In the solution, the book first calculated work done by the battery. Total charge supplied by the battery is $ 500nC $, that makes work done by battery as $$W =qV$$. This gives the value $5000 nJ$. As after reversing polarity, battery again does same work, total work done by battery is $10 uJ$. Initially, energy in capacitors is $2500nJ$ and finally after reversing polarity it will have the same value. Therefore, by first law of thermodynamics $$Q =W + ΔU$$ $ΔU=0$

$W=10uJ$

That gives $Q=W$

and $Q=10 uJ$

Now my problem is, how can total work done by battery be dissipated into heat? The arguement that $ΔU=0$ is applied incorrectly as initially, the energy stored in capacitors was zero. Barring that,let's say we connected a battery across the capacitors. $$Q=1/2 qV$$ energy get's dissipated into heat. It's magnitude is $2500 nJ$. Let's call this amount of energy $E$.

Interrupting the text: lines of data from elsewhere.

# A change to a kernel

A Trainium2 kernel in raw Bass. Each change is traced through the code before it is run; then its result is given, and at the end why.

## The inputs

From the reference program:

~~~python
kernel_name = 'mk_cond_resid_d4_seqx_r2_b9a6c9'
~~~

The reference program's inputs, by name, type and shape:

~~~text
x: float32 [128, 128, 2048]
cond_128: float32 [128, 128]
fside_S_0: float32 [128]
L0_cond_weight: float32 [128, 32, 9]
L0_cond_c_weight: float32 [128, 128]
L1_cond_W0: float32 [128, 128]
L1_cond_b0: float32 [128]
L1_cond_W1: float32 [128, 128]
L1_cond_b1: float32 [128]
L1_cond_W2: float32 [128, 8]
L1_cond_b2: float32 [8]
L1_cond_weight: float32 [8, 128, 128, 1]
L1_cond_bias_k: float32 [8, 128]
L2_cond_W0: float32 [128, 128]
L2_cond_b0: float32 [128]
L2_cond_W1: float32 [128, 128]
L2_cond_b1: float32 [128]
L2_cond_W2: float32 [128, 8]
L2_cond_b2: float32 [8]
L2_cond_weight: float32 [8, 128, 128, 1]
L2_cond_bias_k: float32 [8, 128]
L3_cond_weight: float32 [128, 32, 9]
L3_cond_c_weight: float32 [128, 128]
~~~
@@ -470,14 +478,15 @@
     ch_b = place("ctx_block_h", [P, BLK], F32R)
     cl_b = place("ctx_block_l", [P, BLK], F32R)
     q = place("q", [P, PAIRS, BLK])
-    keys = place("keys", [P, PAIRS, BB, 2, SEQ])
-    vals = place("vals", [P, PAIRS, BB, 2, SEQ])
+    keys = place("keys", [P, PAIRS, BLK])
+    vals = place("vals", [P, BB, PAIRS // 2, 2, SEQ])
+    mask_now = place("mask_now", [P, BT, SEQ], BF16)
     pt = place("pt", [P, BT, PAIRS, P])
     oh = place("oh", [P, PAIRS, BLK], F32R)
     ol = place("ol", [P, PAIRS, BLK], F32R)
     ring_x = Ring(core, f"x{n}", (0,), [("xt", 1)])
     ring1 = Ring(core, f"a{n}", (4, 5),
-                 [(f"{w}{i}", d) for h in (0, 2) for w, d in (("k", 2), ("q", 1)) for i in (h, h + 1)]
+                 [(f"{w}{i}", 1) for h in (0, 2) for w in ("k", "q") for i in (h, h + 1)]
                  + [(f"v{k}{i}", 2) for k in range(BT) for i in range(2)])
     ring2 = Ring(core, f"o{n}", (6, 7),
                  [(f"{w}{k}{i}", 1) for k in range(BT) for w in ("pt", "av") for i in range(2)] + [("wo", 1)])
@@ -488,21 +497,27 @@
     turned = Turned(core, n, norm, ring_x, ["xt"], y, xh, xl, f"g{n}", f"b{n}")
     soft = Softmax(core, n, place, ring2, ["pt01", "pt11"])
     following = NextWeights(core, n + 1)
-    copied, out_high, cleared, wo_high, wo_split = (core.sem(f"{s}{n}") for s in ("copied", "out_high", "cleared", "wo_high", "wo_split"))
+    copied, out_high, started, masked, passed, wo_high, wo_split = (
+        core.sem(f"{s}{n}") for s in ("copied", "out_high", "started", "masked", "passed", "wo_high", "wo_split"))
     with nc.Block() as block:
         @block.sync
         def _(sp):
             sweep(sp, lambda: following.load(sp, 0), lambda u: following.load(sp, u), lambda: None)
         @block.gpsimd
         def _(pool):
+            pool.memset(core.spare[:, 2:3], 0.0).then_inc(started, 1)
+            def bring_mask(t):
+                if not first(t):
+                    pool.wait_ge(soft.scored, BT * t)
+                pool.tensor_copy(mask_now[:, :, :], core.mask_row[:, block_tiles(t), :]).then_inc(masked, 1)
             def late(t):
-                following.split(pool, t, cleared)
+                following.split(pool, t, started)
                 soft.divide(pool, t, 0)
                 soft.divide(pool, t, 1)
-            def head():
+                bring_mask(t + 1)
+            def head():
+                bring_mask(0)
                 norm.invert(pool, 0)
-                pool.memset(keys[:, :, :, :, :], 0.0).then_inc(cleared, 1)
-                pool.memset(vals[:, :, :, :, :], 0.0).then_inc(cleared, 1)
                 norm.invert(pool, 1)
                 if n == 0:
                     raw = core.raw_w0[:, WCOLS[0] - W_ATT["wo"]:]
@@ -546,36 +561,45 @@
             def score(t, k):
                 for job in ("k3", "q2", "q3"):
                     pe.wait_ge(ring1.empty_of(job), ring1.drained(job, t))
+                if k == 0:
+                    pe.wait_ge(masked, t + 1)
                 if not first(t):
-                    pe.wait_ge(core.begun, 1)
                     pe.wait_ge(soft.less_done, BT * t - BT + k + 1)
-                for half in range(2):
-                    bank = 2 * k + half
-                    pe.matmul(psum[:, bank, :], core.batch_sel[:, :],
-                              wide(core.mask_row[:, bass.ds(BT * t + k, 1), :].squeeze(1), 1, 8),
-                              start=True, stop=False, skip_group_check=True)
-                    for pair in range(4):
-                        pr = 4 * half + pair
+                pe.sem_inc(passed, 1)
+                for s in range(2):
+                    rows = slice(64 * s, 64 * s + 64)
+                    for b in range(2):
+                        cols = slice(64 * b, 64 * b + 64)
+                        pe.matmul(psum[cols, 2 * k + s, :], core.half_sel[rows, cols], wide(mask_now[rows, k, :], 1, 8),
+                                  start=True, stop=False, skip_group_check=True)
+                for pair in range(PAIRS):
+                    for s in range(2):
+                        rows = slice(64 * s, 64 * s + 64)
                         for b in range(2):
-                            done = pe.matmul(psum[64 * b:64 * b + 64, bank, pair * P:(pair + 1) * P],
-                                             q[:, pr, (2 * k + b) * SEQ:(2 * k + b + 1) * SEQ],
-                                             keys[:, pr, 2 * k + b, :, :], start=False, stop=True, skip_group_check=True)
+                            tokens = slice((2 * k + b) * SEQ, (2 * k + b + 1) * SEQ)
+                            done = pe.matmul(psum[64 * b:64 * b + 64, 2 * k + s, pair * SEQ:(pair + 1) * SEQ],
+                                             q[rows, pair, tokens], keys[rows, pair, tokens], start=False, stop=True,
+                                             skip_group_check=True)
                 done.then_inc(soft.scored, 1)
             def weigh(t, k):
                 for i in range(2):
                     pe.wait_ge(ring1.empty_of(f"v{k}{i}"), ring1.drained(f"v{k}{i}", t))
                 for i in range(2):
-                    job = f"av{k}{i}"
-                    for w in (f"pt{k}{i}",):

After attaining steady state, we reverse polarity of the battery. I believe first, all the energy stored in the capacitor will go into heat and charging of the battery. Now, capacitors become uncharged after discharging. I do not know what fraction of $E$ will be dissipated into heat. After discharging completely, battery will do work $2E$ and $E$ amount of work will be dissipated into heat.

According to me, total work by battery should not get dissipated into heat as initially, energy in capacitor was zero and now it is $E$. So some work by battery has to go in the capacitors. That makes $ΔU=0$ incorrect. And when the capacitors are discharging, how much energy will get dissipated as heat and in charging of battery?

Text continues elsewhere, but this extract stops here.